Accuracy is a commonly used metric for classification tasks. It measures the proportion of correctly predicted labels in the dataset. In this case, the model achieved an accuracy of approximately $72.4 %$ on the full dataset, indicating that it correctly predicted the survival status of the passengers. On the test dataset, the accuracy is slightly lower at approximately $66.9 %$ , suggesting that the model generalizes well to new, unseen data.

Log-loss

Log-loss is a measure of the accuracy of a probabilistic classifier, and it quantifies how well the predicted probabilities match the true outcomes. A lower log-loss value indicates better performance. In this scenario, a log-loss of $0.571$ for the full dataset suggests that the model's probabilistic predictions are relatively accurate.

Visualizing survival probabilities

To gain deeper insights into the results obtained from the Gaussian process regression model, we can visualize the survival probability. These visualizations provide a clear representation of how passenger age and fare influence the predicted survival probabilities.

Surface plot

In this visualization, we use passenger Age as the $x$ -axis and Fare as the $y$ -axis. The Gaussian process regression model's predictions for survival probability are mapped to the $z$ -axis. The result is a three-dimensional surface plot that illustrates how the survival probability varies across different combinations of age and fare values.

Heatmap

The heatmap is another valuable visualization that simplifies the understanding of survival probability. In this heatmap, we represent passenger age and fare as coordinates. The color intensity in each cell of the heatmap corresponds to the predicted survival probability for passengers with specific age and fare values.

The heatmap provides a two-dimensional representation of the survival probability. It visually emphasizes areas of interest, such as higher survival rates for specific age groups or fare ranges. For instance, it can reveal that children tend to have a higher survival rate, as indicated by brighter regions on the heatmap.

Discussion

The results of our Gaussian process regression model on the Titanic dataset are promising but leave room for further improvement. The accuracy scores, both on the full dataset and the test dataset, indicate that the model is reasonably effective at predicting passenger survival based on age and fare.
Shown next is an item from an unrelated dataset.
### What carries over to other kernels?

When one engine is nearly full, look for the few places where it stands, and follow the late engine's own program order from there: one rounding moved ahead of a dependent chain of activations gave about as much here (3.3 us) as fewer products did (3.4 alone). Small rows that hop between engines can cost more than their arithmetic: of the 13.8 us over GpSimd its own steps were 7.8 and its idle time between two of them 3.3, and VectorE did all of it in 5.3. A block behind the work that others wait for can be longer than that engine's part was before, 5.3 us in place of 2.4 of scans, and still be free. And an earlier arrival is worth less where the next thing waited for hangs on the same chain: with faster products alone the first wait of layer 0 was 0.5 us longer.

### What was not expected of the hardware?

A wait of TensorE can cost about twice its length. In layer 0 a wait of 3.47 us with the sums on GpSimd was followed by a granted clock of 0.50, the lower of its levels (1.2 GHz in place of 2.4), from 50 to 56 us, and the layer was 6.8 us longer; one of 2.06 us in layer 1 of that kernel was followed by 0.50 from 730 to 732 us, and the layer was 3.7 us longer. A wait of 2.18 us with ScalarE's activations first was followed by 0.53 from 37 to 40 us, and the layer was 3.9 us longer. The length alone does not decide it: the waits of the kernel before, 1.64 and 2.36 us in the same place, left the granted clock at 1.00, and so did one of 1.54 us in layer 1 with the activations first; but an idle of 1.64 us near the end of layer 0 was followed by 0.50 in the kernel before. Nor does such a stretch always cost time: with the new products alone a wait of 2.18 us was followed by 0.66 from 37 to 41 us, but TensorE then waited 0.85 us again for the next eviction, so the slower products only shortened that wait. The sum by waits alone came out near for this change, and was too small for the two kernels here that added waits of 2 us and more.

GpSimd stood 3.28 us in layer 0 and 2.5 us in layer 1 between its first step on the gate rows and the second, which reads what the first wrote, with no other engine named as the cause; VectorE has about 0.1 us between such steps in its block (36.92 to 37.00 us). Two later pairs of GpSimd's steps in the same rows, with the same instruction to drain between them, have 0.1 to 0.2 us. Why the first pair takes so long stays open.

However, there are several points to consider:

Feature Selection: Our model used only two features, "Age" and "Fare," for prediction. Exploring additional features, such as "Pclass" or "Embarked," could potentially enhance the model's predictive power.
Hyperparameter Tuning: Fine-tuning the kernel parameters of the Gaussian process, such as the length scale of the RBF kernel, might lead to improved results. Hyperparameter optimization can be applied to achieve a better fit to the data.
Data Imbalance: The Titanic dataset may suffer from class imbalance, with more non-survivors than survivors. Techniques like oversampling, undersampling, or the use of different evaluation metrics may help address this issue.
Model Interpretability: Gaussian process models provide a measure of uncertainty, which can be valuable for decision-making. Understanding and visualizing the uncertainty in predictions can provide additional insights.

In summary, while the Gaussian process regression model shows promise in predicting passenger survival, there are avenues for further exploration and enhancement to achieve even better results. This includes feature engineering, hyperparameter tuning, and addressing class imbalance to create a more robust predictive model.